DETAILED DESCRIPTION OF THE PREFERRED EMBODIMENTS
Table of Contents
[0034] 1.0 Overview
[0035] 2.0 Terminology
[0036] 3.0 Example Optical Restoration Environment
[0037] 4.0 Optical Cross Connect Network
[0038] 5.0 Restoration of Coincident Line Failures
[0039] 1.0 Overview
[0040] The present invention provides a system and method of
restoring subsequent failures within a telecommunications network.
A system and method are provided for sending an alarm from optical
line terminating equipment (LTE) to an optical cross connect switch
OCCS) controller. The OCCS controller addresses the alarm by
determining whether to restore the failure by sending a command to
an optical cross connect switch (OCCS). The OCCS controller can
identify the facility type of the subsequent failure and retrieve
the facility type of previous failures in order to ensure that a
protect or spare channel is made available to restore a module
failure in the event restoration of a module failure is needed.
[0041] The system and method of the present invention is
illustrated as operating in an exemplary telecommunications network
that carries digitized voice between two individuals speaking on
telephones. The present invention is further illustrated within an
exemplary optical cross connect network that is within the
telecommunications network. However, the present invention is not
limited to these environments and may be used in any network that
requires restoration such as an X.25 network transmitting data.
[0042] 2.0 Terminology
[0043] Provided below is a brief description of the terminology
used within this document. Additional description is provided in
the following sections along with exemplary implementations and
embodiments. However, the present invention is not limited to the
exemplary implementations and embodiments provided.
[0044] A "telecommunications network" is a network that carries
information. The information may be digitized voice that is carried
between two telephones or data that is carried between two
computers. Several examples of telecommunications networks follow
in the description of FIG. 1, however, a telecommunications network
is not limited to these examples.
[0045] A telecommunications network may include termination
equipment, optical cross connect switches, and optical cross
connect switch controllers. "Termination equipment" is equipment
that terminates a cable within a telecommunications network and
typically provides modulation and demodulation functionality.
Exemplary termination equipment is light termination equipment
described further with respect to FIG. 1 and FIG. 2.
[0046] An "optical cross connect switch" provides switching
functionality within an optical network. An optical network is a
network within a telecommunications network that is comprised of
transmission facilities that carry optical signals. An optical
network may provide high speed transmission and be capable of
carrying a significant amount of data.
[0047] "Optical cross connect switch controllers" accept
information from termination equipment and use the information to
provide commands to optical cross connect switches. Optical cross
connect switch controllers are processors with access to memory via
a separate or an associated memory storage device such as a hard
drive, disk, and/or standalone database. However, an optical cross
connect switch controller is not limited to these embodiments and
may be any capability to control one or more optical cross connect
switches. More detail is given about optical cross connect switch
controllers below.
[0048] A "failure" is a component that experiences operational
difficulties within the telecommunications network. A disabling
event causes the failure of one or more components within the
telecommunications network. If multiple failures occur, after the
first failure occurs, a later failure is referred to as a
"subsequent failure" and the first failure or a previous failure is
referred to as a "previous failure."
[0049] Components within the telecommunications network can be
grouped into types of components, such as lines and modules. As
used herein, the "failed facility type" characterizes a failed
component as either a "line failure" or a "module failure."

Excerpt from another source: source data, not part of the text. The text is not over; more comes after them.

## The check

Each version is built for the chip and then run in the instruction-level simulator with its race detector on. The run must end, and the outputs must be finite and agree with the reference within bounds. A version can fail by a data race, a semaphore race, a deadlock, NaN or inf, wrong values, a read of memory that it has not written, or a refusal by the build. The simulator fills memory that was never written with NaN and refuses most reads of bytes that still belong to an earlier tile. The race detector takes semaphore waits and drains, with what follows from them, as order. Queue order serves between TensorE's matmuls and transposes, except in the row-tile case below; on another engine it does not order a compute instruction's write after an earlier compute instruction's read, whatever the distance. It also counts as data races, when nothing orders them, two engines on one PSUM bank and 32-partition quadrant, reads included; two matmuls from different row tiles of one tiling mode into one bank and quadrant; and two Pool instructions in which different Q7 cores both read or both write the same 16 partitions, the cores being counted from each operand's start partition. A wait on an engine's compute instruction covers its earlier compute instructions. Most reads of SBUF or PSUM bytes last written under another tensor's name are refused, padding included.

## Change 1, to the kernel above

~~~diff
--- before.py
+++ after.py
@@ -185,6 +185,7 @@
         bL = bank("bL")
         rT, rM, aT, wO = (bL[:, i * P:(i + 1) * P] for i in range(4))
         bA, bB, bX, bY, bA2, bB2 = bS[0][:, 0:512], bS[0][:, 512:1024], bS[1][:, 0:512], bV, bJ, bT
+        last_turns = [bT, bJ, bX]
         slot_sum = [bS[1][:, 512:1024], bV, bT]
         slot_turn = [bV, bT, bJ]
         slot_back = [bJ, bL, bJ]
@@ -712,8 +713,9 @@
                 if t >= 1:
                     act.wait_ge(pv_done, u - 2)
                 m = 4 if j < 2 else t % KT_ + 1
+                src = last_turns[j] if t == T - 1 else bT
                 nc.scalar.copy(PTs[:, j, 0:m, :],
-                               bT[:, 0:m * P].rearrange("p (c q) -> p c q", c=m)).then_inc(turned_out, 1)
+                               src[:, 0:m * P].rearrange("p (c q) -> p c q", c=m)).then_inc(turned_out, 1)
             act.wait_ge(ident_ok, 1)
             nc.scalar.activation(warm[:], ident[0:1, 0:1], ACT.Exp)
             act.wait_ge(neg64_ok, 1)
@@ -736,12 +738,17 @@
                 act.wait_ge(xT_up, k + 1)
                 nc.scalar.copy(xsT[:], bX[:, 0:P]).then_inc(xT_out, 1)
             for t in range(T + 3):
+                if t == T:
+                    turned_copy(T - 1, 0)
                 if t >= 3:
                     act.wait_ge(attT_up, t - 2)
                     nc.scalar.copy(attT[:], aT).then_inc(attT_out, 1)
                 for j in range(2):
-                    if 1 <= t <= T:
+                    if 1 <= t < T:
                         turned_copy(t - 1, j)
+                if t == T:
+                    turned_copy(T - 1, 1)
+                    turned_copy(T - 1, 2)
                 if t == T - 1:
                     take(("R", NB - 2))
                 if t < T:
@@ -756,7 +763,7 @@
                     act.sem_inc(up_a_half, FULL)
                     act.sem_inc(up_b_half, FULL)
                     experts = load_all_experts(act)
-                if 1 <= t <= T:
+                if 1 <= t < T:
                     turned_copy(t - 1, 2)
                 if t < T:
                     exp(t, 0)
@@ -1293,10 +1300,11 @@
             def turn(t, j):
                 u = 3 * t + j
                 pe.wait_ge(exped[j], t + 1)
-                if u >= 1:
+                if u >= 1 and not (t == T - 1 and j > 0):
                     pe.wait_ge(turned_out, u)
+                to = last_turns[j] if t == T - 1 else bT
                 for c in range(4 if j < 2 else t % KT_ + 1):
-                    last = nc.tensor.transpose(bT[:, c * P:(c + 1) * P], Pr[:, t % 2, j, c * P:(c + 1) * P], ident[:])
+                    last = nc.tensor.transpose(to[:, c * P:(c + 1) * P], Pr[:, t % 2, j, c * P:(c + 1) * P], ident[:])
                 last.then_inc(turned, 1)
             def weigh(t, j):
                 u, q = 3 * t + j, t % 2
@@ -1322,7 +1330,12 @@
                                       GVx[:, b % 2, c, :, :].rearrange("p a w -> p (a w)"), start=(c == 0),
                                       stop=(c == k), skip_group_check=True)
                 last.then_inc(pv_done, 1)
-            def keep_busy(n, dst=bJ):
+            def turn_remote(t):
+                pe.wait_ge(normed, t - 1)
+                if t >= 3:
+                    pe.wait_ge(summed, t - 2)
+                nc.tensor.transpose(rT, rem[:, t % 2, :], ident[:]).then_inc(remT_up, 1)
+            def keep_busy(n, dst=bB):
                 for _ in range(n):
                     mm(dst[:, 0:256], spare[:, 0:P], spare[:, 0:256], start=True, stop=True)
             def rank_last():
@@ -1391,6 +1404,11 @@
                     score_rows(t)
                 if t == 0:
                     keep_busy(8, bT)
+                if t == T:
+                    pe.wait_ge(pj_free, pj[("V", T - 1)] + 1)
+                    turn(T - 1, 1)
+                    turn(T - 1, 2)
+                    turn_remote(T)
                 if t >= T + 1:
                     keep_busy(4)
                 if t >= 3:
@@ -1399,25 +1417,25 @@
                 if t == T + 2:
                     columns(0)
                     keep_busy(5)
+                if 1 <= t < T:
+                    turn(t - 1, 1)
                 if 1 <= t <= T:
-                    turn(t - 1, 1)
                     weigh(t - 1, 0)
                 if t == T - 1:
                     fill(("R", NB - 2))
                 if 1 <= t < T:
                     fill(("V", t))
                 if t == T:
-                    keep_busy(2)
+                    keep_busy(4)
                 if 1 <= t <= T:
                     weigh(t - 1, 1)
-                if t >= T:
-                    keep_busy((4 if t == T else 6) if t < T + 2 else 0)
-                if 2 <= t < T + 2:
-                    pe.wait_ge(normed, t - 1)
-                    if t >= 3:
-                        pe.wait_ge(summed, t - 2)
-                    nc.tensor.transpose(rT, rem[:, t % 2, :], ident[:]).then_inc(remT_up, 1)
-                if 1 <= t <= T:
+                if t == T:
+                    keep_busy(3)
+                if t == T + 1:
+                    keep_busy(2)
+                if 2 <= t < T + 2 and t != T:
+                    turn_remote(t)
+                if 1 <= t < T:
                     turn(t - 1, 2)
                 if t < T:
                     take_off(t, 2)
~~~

Likewise, the "previous failed facility type" as used herein may be
either a "line failure" or a "module failure."
[0050] 3.0 Example Optical Restoration Environment
[0051] FIG. 1 is a block diagram of an optical restoration
environment 101 according to one embodiment of the present
invention. Optical restoration environment 101 provides
connectivity and switching capability for telecommunications
services. An exemplary use for the optical restoration environment
101 is to restore channels in a network carrying a call placed by a
caller on a first telephone 102 to a receiver on a second telephone
120. However, optical restoration environment 101 may be used to
restore any voice or data traffic carried on a network.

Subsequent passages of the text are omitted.